Berdyaev's definition of money as a 'mystery', having mystic power, must have been a gift, as behind this façade of 'mystery' the powers bent on world dictatorship can make and mature their plans, the most effective of these and the simplest being the plan or policy of 'Full Employment'. For in this they are supported not alone by the several governments — their paid agents — but alike by the man in the street, the scientist, the economist, and the philosopher in his study. There is none to say them nay. Almost, with directions here and there, they can sit back and let things take their course. For as science discloses more ways of dispensing with man's labour — and talk of the use of atomic energy in industry points in that direction — more jobs must be found for the displaced labourers and hence increasing power and control put into the hands of the government.

Plans for defensive warfare are, of course, a great help to the policy of 'Full Employment', but do not mean, necessarily, that a Third World War is intended, since today it might have the most unpleasant consequences for the promoters themselves. But the threat is useful as inducing a spirit of fear and submission. There remain other fish to fry however, other fields for the employment of paid labour; the development of 'backward countries', for instance, of which one hears more and more.
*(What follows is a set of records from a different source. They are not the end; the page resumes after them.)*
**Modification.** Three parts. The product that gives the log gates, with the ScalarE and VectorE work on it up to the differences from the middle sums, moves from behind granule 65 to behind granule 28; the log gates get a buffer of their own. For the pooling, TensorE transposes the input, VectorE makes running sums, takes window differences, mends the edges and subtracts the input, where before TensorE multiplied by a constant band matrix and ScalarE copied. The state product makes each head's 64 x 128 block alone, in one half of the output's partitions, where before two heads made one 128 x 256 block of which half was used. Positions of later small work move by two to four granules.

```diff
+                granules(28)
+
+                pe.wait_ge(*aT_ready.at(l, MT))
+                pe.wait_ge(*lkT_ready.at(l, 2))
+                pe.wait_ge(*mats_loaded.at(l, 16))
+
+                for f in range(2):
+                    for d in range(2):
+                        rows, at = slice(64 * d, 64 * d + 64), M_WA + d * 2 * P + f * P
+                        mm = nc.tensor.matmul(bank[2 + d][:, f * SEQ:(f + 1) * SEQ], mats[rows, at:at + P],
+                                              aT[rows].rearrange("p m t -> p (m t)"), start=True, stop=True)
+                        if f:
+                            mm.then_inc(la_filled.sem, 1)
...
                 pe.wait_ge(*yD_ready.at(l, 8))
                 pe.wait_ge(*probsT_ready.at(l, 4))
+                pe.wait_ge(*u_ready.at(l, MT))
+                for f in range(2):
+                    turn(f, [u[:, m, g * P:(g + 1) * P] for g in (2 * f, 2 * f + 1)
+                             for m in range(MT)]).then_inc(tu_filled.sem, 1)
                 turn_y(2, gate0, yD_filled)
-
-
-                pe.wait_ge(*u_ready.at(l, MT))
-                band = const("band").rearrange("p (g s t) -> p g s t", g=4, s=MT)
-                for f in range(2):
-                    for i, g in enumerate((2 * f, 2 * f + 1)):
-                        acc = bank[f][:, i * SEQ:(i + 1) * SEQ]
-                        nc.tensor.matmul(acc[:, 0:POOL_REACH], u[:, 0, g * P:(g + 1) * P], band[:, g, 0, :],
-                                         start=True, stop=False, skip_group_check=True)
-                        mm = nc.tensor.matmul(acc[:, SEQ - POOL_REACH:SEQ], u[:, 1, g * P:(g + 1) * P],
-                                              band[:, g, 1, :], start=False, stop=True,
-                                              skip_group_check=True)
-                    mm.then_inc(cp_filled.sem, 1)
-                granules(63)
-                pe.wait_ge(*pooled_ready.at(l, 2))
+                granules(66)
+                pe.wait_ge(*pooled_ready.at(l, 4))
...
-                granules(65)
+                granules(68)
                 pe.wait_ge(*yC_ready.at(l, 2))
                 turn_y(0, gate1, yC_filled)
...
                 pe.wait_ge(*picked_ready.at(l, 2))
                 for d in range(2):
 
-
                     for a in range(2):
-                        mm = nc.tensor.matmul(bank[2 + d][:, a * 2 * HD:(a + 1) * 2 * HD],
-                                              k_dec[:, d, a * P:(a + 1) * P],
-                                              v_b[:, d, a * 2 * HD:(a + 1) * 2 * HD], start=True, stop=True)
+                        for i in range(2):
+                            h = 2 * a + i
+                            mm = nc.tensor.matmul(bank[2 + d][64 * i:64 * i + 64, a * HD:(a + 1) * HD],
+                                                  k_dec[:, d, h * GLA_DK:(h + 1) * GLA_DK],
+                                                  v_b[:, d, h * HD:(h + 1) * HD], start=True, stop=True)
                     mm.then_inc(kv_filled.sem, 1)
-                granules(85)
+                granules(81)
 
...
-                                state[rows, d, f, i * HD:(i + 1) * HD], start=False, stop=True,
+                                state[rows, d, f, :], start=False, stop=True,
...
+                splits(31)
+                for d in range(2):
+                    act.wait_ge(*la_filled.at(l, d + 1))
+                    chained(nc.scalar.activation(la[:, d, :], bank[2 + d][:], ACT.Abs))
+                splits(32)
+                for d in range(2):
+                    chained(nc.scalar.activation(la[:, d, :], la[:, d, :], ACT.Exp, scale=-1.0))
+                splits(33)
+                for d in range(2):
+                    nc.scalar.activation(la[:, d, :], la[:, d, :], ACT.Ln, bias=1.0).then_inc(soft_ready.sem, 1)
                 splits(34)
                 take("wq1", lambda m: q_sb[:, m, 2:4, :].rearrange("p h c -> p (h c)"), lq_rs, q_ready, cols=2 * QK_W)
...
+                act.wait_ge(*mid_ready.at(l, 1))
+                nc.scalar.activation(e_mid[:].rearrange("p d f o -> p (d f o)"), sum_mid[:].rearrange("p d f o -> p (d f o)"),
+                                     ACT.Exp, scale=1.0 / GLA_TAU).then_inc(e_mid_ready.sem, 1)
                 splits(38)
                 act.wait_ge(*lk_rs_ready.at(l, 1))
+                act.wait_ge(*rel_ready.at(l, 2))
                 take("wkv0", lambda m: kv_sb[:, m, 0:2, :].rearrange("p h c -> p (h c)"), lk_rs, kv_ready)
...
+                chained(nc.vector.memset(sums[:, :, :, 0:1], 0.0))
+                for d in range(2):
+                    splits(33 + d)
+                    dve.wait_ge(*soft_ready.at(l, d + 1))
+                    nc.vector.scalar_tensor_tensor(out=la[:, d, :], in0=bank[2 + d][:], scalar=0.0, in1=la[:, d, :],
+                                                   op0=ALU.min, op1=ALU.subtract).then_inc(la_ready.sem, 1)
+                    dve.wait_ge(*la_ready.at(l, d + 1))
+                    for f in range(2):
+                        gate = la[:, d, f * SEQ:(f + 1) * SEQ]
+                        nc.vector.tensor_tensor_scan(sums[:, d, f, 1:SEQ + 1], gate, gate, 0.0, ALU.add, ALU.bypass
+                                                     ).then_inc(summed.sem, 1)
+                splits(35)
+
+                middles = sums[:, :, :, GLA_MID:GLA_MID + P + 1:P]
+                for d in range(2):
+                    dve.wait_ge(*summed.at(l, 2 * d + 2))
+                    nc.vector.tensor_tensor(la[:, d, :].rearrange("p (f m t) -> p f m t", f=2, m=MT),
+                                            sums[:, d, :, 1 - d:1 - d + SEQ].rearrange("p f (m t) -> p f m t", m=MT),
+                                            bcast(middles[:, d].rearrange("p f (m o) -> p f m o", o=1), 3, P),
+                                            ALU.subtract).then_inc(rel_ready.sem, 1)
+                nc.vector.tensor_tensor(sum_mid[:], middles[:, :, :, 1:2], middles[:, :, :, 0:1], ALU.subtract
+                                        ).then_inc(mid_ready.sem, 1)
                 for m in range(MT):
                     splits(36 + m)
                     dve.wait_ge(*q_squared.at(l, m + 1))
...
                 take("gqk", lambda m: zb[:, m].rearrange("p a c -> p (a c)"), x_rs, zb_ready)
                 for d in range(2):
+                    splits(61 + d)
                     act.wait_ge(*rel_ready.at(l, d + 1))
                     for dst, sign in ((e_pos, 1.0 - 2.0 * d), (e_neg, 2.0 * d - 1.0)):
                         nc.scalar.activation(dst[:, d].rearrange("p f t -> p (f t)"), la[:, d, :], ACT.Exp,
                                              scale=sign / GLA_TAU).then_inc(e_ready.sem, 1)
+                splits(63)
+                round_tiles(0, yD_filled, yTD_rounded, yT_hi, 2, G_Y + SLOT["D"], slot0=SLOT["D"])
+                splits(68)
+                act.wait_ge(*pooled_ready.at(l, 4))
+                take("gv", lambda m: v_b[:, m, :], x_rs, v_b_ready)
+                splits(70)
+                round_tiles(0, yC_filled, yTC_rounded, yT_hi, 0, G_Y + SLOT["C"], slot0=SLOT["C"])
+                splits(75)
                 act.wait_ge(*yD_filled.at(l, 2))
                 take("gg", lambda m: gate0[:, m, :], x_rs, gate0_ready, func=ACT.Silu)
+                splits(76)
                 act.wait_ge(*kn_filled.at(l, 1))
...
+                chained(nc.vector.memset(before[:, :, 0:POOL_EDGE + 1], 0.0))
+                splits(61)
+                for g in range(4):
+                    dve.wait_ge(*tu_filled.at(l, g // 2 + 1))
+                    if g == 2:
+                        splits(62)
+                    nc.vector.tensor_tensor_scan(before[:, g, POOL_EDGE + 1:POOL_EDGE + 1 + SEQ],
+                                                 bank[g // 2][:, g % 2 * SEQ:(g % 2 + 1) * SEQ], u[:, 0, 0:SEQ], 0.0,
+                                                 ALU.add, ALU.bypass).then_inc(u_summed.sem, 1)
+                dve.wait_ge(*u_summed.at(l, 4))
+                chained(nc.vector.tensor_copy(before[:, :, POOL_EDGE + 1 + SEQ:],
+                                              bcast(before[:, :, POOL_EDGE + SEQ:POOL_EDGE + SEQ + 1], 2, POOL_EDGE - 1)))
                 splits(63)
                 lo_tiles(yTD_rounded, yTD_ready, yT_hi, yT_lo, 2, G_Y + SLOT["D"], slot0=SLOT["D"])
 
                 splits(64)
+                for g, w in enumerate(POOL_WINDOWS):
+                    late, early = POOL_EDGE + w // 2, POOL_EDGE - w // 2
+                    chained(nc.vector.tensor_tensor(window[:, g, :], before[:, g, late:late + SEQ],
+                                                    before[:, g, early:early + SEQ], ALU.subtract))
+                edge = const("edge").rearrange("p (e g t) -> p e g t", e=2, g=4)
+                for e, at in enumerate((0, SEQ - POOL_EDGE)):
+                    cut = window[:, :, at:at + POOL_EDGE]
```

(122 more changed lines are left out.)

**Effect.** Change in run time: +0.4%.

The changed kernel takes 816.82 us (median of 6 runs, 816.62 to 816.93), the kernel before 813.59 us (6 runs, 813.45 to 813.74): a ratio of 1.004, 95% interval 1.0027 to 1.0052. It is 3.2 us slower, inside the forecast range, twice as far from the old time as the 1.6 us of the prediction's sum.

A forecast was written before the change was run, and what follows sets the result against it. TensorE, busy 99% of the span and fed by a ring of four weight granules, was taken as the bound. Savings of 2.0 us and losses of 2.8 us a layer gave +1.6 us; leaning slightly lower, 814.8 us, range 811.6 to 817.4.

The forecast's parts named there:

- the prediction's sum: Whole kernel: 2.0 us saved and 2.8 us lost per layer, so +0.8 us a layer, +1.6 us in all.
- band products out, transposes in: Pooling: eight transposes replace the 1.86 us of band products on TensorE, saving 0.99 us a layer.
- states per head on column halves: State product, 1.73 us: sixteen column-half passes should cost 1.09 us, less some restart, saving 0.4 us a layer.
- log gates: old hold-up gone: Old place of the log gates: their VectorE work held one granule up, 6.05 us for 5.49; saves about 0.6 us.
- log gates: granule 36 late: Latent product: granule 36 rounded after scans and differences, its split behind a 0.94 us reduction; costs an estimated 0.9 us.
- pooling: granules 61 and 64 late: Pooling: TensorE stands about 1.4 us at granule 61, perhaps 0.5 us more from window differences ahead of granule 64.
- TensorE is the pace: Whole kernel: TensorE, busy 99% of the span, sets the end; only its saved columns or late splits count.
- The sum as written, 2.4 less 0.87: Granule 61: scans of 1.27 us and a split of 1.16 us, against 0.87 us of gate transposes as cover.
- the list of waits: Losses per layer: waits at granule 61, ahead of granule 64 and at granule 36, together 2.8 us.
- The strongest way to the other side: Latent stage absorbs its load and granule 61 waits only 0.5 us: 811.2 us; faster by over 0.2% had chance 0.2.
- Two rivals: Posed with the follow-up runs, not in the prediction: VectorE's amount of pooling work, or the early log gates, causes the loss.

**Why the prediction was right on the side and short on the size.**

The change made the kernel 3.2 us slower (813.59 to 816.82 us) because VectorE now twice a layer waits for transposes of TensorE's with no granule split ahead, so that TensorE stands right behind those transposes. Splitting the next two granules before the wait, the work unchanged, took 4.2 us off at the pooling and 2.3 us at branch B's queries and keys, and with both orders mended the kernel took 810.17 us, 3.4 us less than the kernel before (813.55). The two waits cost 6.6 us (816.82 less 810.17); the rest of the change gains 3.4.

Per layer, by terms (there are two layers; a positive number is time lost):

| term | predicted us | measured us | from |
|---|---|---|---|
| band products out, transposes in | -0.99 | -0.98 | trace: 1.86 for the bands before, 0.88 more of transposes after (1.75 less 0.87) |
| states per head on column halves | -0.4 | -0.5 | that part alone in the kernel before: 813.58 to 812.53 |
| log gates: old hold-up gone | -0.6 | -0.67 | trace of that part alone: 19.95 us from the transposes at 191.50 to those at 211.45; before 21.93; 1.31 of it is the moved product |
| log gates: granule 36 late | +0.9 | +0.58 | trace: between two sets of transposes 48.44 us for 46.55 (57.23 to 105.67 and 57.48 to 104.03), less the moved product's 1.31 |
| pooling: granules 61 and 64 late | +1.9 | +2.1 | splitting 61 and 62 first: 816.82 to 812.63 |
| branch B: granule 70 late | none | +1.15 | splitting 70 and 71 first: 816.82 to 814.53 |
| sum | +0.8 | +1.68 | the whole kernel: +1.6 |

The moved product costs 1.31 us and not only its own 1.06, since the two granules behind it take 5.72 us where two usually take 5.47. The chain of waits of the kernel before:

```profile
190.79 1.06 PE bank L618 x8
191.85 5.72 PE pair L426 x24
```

Nevertheless that cannot last for ever, and one may be excused for entertaining the fantastic notion that plans for rocketing to the moon may be designed eventually to take its place! For the policy of Full Employment is a long term policy of which one cannot see the end.

The light thrown by Douglas upon this situation, in which he showed that the complete reversal of this policy and the recognition of the fact that the dividend must increasingly replace the wage was necessary and urgent if civilization were to be saved, came as a revelation, fatal to the plans of those bent on the complete subjection of man. For it disclosed the way to man's freedom and illuminated the direction he would have to take. By so doing it also disclosed the real nature and meaning of money.

Must Demand Their Inheritance

Berdyaev declared money to be "a symbol of impersonality"; but, if things are to be understood as symbols then, in the light of Douglas, money may be regarded as a symbol of man's personal sovereignty, bestowing upon him the freedom to choose or refuse, and thus, giving him sovereign power over his own life. In real terms, however, money remains, as already stated, the simplest and most ingenious method devised by man to facilitate the distribution of goods. The forms of its instruments are various — coins, paper, figures — but its meaning and purposes are one. It is essentially neutral and cannot be said to have a moral bias in favour of the 'worker' or the 'paid job'. It can be used for the purpose of production and consumption and can therefore be claimed as a wage or dividend or both. It is enabling and beneficial in its effects, and is subject to no decrees beyond the law of facts and the rulings of sound accountancy.*

It has been said that governments fear only one thing more than their financial masters and that is the voice of the people. But the voice of the people, where it has not been skilfully directed to reflect and endorse the intention of these masters, is dumb; or else it is heard as a confusion of tongues with no real focus or intention, and in which truth is obscured or drowned.

It would be useless to request governments or parties to save us, for they know too well which side their bread is buttered, and besides you do not call upon Beelzebub to cast out Satan.

Therefore the people must demand their inheritance, not by clamour or rebellion which merely play into the hands of the powers that be; but by opposing the cold war of a lie which, so long as it is not exposed gives every appearance of winning by the spoken word of Truth which is invincible.


* With regard to this, law, THE SOCIAL CREDITER of October 31 points out that Douglas appealed to "the fact that the name 'money' is the name of a mathematical concept (ratio) and is not the name of a physical concept (substance).